Contagio Onírico.
por Kurko
Debo ser conciso al recoger mis impresiones sobre lo que pasó tan repentinamente de ser una condición excepcionalmente intrigante para mi interés científico, a un oscuro y mórbido final propio de un relato de Poe. Creo que nunca hubo ni habrá, espero, parangón en la psicología o explicación natural -y con natural me refiero, obediente a nuestras leyes mundanas- que esclarezca satisfactoriamente la causa de muerte y los últimos días del Señor Adrián Maturana, y espero con esta breve declaración, dar por terminada mi participación en este desagradable asunto en el que por desgracia me vi envuelto.
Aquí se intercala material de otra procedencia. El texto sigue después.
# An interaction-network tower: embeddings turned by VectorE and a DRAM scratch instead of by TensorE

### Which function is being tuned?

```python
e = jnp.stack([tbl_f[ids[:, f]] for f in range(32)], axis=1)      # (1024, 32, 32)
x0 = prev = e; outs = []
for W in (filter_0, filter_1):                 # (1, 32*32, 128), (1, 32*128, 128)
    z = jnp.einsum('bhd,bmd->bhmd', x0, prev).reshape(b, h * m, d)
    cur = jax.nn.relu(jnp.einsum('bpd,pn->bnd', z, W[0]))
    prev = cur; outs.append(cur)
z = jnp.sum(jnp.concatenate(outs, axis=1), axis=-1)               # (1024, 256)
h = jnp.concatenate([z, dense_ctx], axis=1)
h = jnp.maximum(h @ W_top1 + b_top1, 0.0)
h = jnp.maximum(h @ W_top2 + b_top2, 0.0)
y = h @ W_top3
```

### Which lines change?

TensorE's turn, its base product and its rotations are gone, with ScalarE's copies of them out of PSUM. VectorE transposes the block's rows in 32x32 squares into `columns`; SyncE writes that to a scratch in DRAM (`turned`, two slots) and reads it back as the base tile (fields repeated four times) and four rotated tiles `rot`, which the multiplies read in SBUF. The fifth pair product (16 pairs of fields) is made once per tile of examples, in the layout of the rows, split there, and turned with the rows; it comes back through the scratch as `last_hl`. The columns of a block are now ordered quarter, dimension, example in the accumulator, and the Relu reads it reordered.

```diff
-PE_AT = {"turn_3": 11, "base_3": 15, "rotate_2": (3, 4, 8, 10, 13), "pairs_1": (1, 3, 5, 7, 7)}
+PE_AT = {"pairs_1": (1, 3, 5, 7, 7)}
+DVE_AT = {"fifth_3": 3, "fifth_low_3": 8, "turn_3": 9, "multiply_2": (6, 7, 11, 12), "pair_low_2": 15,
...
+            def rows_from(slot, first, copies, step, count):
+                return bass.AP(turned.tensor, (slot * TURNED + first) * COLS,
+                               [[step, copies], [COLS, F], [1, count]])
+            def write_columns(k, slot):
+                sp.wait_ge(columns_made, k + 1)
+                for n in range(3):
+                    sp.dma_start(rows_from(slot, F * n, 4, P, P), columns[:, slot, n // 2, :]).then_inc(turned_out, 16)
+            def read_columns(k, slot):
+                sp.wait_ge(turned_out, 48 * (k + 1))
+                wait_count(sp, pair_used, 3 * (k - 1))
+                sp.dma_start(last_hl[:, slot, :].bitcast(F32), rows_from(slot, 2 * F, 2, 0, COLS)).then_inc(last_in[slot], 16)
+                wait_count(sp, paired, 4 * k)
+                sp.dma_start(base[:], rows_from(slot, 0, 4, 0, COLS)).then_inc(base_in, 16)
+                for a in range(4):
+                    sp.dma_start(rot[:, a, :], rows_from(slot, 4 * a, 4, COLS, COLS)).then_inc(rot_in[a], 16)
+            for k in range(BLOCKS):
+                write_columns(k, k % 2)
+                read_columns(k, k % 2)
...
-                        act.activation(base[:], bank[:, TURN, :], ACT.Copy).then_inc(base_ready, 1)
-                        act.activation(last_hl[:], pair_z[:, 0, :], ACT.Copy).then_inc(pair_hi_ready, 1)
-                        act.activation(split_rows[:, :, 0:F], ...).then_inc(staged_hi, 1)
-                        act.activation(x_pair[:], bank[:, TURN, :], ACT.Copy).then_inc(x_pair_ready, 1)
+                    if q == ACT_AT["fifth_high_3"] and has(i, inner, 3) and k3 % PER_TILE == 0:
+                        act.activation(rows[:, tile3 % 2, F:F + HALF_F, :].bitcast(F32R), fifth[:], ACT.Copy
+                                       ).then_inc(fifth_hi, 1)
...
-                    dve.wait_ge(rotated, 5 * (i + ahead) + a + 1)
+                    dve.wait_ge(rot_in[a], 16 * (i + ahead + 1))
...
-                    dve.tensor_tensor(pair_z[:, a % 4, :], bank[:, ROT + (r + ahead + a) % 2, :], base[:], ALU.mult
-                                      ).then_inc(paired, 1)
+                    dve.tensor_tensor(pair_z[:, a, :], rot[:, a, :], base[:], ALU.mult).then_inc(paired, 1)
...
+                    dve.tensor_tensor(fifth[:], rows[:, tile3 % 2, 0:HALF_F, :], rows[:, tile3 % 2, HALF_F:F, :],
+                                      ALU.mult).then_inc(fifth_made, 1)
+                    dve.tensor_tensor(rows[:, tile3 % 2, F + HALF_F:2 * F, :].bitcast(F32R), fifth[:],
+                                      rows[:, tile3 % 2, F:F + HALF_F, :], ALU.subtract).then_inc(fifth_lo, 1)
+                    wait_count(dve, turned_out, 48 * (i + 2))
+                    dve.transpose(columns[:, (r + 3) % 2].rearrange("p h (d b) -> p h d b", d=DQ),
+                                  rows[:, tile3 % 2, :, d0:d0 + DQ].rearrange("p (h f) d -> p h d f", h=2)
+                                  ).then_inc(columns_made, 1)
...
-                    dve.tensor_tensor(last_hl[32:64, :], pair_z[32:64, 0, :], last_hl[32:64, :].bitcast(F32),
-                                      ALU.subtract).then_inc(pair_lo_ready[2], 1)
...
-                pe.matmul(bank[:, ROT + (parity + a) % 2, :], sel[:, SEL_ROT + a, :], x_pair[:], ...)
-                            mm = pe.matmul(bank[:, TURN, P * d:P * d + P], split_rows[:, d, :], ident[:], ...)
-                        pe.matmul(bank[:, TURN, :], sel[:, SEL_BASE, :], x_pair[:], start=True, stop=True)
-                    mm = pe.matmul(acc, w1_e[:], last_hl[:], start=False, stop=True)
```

No niego que llegó a mi consulta hace unos tres meses por motivo de una supuesta narcolepsia. Lo recibí como otro paciente cualquiera. Dijo vivir solo, ser separado, no tener familiares, y haber venido por estar sufriendo rarísimos episodios de desvanecimiento en que sin darse cuenta caía fulminado víctima de pesadillas inaguantables. No considero que el señor Maturana mintiese en ese aspecto, en realidad, parecía honestamente atribulado. Tenía aspecto macilento, ojeras oscurecidas, y denotaba grave pesadumbre al hablar, síntomas claros de alteración en el sueño. Sin embargo lo insólito no era eso, sino sus narraciones oníricas de tal estado. Dicen que los psicólogos debemos ser crédulos, pero fue imposible otorgar una cuota de veracidad al sonsacarle aquellos delirios insidiosos que tenían que ver con visiones inmundas y estremecedoras que le acometían durante el estupor. Acabó por generarme una aversión tremenda cuando venía, pero una curiosidad morbosa cuando me contaba. No me apetece replicar sus historias ahora.
En la quinta sesión me reveló algo que me enervó. Dijo que, aunque no podía develarme a totalidad el asunto por temor a mi incredulidad, sabía que los desmayos eran producto de haberse contagiado de cierta enfermedad altamente transmisible durante un viaje en Asia. Desesperanzado, contó que aquello que le perseguía no eran pesadillas efímeras, sino más bien, seres reales, oriundos de alguna vaga región mental. Seres que le buscaban cuando dormía, por lo que desesperadamente intentaba mantenerse despierto. Reconozco que llegué a pensar que, si lograba curar esta extraña y compleja locura, alcanzaría una importante fama y renombre en la rama clínica, por lo que me vi aún más interesado en el caso y me llevó a comentarlo divertidísimo a mis colegas.
En su última sesión Adrián no respondió a mis preguntas. Le invadía una aciaga resignación, y su aspecto se había deteriorado enormemente. Cabeceaba hasta casi dormirse y se incorporaba al instante con violencia. No pude hacer más que terminar la consulta y extenderle una derivación a un médico, y fue esa la última vez que lo vi. Muchas horas después me llegó la noticia de su deceso; me dijeron que su cuerpo había sido mutilado hasta extremos grotescos e imposibles y sus restos reposaban desperdigados por su departamento. Es todo lo que puedo declarar, y serán los tribunales los que juzguen si el responsable fue un asaltante, o haya algo más solapado en esta terrible tragedia, que últimamente tampoco me está dejando dormir.